Task directions
Only one stretch of the data below is wanted: the lines from the one with "negative index. Safe." through the one with "No new cycle.", repeated exactly.

Segment Open

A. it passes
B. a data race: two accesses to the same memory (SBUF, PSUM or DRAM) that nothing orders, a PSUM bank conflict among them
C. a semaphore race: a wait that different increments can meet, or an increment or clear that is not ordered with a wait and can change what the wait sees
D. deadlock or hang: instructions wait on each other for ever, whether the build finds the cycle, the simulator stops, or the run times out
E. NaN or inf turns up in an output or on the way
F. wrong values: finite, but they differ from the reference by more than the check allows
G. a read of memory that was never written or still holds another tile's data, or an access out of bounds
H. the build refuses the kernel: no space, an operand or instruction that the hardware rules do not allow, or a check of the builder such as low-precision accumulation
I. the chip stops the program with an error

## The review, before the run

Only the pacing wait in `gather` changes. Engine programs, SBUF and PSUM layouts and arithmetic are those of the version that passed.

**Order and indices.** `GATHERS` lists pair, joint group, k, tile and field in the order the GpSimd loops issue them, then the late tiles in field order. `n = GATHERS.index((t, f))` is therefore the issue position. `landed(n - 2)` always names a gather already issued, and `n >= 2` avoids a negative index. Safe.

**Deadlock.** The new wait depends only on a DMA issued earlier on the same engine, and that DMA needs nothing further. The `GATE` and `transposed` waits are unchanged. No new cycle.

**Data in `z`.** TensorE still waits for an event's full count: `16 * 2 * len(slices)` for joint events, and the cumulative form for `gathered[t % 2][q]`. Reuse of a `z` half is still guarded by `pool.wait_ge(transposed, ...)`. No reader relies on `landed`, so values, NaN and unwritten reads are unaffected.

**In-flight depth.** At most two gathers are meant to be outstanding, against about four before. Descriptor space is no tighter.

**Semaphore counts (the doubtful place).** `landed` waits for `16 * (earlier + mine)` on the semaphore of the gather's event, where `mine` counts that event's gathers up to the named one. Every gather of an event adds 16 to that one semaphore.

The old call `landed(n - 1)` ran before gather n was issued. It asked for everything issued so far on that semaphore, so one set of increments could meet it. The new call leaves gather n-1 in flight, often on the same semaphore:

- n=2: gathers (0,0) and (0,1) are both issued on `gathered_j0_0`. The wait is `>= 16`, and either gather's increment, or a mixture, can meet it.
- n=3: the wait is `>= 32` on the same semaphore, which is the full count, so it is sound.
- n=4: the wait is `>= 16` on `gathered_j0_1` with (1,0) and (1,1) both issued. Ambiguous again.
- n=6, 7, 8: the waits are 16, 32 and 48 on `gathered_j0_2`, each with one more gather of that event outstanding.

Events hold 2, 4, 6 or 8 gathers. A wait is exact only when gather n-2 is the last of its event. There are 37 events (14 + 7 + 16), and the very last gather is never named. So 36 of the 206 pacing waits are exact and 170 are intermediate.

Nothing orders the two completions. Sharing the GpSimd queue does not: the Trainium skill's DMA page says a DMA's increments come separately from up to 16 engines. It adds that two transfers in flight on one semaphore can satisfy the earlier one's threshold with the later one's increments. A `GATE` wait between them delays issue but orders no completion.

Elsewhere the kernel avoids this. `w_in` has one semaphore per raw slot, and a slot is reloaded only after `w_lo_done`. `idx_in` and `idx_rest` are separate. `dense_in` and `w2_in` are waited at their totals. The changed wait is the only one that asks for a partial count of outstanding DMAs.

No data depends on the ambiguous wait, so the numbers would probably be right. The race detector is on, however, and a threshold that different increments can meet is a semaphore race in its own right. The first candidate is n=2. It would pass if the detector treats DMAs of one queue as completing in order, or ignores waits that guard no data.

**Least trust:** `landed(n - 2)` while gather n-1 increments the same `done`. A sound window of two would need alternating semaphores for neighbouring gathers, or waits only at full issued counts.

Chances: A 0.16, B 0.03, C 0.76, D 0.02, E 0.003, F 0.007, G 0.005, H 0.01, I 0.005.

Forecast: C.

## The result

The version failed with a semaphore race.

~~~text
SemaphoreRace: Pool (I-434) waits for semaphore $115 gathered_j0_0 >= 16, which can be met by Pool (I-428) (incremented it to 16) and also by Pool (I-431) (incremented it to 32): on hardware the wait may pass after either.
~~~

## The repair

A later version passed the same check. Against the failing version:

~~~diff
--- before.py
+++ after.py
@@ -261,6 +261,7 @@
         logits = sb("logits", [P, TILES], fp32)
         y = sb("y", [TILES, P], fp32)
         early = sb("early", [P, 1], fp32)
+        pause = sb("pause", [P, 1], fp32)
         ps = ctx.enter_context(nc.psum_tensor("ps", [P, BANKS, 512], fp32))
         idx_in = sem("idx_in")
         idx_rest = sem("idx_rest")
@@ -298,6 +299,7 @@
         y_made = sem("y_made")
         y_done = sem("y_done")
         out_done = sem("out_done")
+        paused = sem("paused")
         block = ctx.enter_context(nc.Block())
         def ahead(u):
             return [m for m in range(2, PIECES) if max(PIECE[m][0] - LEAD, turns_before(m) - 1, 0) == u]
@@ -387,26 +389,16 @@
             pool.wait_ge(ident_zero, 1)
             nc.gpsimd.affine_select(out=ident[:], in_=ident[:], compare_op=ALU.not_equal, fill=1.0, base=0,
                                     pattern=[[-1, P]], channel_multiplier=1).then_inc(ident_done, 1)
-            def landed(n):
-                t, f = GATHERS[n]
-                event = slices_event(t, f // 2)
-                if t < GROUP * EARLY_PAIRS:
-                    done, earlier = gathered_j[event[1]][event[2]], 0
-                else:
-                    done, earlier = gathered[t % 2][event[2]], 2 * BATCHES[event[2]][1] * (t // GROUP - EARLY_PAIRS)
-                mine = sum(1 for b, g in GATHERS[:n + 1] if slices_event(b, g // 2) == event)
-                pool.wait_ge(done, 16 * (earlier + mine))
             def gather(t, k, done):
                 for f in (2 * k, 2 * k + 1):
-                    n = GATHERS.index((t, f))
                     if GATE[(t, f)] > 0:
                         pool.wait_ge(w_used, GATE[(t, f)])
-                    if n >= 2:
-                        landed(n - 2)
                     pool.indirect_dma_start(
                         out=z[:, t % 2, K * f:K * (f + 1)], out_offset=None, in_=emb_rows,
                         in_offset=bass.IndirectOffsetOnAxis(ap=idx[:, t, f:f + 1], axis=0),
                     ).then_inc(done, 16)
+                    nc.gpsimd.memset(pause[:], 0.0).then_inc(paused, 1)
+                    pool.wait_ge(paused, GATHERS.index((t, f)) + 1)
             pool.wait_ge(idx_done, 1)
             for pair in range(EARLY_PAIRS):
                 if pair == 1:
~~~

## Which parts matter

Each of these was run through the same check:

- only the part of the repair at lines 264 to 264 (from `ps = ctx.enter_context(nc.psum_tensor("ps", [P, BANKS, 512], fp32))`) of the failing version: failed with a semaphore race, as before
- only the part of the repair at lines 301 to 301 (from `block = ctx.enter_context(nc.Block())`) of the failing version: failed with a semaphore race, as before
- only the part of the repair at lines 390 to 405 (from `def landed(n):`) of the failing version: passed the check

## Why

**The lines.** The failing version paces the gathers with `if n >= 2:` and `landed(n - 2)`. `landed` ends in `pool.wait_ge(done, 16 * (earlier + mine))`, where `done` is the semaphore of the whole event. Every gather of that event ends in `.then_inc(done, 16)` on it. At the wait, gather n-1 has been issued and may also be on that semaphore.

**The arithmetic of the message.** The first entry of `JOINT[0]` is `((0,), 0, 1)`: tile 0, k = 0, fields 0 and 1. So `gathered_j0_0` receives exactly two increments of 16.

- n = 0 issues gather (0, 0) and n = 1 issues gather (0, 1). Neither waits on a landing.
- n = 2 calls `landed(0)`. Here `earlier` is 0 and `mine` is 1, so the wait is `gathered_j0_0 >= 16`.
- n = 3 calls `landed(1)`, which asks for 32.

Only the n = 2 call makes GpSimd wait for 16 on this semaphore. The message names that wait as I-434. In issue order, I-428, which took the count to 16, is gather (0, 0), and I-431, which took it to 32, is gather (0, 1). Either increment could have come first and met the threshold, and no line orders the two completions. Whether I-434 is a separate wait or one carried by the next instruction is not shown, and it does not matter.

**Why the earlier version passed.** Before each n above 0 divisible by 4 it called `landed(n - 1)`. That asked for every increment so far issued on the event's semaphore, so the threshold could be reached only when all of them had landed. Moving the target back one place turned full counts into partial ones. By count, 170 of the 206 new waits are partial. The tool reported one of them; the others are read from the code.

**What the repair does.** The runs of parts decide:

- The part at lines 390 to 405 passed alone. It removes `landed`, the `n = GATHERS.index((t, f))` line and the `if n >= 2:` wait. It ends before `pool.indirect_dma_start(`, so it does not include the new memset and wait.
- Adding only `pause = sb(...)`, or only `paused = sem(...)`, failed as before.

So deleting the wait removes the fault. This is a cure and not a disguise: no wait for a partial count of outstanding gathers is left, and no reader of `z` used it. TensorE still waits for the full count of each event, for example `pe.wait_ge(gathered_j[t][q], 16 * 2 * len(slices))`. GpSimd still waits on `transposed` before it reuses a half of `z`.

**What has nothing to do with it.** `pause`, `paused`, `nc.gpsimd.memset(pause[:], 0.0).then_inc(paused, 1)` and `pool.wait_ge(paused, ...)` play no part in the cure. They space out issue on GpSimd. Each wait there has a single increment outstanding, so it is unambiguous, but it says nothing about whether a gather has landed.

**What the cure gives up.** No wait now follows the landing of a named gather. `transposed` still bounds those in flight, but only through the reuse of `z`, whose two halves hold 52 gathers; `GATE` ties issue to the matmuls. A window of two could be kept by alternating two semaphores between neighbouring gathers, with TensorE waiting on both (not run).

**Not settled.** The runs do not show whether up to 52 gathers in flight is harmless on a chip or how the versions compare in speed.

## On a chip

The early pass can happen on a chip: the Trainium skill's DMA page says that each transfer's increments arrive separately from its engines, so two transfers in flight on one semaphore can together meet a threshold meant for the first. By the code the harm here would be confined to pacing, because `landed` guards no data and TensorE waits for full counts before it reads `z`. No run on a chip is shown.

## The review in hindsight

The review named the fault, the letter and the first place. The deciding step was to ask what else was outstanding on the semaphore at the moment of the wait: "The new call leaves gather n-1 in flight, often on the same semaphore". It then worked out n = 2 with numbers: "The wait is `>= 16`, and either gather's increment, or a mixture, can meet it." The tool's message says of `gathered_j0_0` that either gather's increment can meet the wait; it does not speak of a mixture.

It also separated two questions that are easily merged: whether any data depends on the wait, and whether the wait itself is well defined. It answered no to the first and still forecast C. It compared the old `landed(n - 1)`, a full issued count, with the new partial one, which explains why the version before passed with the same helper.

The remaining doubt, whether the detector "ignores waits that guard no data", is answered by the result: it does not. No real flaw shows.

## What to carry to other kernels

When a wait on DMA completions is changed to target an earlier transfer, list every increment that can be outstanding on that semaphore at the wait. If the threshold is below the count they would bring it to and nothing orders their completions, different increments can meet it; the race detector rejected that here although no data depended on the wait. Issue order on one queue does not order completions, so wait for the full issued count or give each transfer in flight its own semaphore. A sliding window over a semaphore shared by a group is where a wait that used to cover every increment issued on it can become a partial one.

Segment Closed
Segment Open

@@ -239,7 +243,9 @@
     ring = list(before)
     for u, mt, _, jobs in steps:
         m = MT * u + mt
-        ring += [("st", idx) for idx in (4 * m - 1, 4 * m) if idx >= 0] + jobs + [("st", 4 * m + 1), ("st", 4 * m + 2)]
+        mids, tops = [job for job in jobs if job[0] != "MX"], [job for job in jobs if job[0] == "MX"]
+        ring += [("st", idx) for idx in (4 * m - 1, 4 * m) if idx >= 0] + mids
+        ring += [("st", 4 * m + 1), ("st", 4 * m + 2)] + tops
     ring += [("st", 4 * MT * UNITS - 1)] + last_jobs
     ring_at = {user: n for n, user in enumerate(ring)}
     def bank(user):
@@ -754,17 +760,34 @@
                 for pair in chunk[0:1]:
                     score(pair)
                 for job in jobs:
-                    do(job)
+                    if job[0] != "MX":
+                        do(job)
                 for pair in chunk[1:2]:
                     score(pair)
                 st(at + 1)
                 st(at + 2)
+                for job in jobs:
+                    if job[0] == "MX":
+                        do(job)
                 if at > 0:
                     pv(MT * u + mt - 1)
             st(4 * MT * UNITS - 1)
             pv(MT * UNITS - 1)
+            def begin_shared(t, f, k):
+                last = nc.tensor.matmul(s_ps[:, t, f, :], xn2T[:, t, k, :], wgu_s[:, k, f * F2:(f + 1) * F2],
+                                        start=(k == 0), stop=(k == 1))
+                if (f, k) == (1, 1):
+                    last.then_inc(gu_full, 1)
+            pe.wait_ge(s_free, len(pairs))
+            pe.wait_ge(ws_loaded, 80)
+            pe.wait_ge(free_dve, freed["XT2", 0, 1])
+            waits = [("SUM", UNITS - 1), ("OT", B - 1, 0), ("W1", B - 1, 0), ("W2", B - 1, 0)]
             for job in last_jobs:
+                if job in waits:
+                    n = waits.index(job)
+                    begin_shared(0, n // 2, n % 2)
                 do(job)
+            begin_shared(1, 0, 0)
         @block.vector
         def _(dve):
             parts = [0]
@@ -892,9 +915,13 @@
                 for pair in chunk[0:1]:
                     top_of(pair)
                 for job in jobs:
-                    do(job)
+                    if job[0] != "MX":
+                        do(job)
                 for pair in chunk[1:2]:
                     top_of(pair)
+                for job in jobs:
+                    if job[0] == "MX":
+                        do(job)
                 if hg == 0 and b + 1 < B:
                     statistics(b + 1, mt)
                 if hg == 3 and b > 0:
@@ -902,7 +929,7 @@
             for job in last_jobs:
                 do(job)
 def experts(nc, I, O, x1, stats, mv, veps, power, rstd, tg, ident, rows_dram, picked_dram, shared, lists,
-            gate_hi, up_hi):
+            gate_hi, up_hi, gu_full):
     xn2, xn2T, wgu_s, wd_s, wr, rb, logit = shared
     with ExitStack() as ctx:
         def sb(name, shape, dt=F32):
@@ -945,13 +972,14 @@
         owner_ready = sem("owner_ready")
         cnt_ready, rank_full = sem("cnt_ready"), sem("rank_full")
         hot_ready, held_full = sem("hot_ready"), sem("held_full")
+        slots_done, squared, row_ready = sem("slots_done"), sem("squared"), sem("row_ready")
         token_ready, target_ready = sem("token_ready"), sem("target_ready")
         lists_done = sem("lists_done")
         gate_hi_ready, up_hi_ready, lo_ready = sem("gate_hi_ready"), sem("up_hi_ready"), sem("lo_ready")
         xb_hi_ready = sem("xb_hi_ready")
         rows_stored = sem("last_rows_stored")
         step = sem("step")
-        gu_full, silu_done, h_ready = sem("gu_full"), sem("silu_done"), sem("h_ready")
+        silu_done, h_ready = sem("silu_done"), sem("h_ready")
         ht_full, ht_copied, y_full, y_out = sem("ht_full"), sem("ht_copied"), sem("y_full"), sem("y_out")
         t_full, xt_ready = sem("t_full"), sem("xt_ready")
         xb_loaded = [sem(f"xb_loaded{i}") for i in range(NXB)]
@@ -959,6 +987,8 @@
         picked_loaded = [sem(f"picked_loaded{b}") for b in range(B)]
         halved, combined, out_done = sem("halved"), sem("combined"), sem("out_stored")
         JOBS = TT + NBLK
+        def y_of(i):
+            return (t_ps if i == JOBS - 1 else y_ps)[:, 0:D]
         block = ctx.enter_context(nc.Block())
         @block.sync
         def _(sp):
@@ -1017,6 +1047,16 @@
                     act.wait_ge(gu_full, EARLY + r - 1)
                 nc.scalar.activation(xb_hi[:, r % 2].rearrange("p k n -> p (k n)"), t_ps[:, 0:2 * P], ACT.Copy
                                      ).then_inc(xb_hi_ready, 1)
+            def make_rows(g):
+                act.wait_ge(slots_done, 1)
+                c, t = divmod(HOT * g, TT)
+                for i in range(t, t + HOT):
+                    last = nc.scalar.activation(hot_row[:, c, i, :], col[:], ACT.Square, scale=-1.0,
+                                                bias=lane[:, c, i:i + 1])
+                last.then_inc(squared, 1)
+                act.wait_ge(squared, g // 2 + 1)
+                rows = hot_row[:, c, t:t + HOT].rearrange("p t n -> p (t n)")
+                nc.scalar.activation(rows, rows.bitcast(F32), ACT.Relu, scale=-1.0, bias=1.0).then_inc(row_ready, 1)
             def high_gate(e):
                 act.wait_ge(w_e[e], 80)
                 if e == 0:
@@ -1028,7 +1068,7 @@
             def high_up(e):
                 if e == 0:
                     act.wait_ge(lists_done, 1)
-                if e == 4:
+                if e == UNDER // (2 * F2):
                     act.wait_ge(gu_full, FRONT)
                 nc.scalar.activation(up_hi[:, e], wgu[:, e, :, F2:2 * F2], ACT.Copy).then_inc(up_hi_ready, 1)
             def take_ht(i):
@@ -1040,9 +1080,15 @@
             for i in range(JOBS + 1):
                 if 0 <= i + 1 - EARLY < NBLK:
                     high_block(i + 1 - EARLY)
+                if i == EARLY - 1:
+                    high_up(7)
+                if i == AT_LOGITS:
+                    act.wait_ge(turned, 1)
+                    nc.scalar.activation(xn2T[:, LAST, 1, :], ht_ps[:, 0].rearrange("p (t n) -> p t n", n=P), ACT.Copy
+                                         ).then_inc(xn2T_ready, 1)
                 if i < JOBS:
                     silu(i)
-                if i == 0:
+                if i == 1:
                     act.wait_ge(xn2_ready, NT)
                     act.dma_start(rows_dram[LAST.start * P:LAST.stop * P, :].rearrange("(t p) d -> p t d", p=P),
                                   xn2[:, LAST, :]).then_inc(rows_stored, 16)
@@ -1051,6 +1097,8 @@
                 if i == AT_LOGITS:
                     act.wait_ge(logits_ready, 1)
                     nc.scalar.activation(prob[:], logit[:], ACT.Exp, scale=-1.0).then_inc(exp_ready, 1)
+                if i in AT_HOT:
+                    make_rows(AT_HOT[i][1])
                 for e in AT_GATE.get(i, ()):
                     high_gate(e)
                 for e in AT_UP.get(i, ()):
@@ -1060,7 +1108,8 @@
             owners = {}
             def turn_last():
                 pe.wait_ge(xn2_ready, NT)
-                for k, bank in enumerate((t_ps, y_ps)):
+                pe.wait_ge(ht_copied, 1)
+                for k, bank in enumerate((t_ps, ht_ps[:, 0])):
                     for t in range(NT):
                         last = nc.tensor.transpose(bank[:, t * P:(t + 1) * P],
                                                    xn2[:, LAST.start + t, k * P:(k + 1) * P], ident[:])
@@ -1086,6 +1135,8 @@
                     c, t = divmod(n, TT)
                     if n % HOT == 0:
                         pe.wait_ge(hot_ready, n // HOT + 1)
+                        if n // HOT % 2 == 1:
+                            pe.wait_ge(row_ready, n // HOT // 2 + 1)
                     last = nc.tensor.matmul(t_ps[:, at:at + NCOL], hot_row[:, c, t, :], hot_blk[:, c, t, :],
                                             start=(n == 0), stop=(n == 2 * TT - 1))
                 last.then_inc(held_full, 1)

Segment Closed

Response to this exercise
**Order and indices.** `GATHERS` lists pair, joint group, k, tile and field in the order the GpSimd loops issue them, then the late tiles in field order. `n = GATHERS.index((t, f))` is therefore the issue position. `landed(n - 2)` always names a gather already issued, and `n >= 2` avoids a negative index. Safe.

**Deadlock.** The new wait depends only on a DMA issued earlier on the same engine, and that DMA needs nothing further. The `GATE` and `transposed` waits are unchanged. No new cycle.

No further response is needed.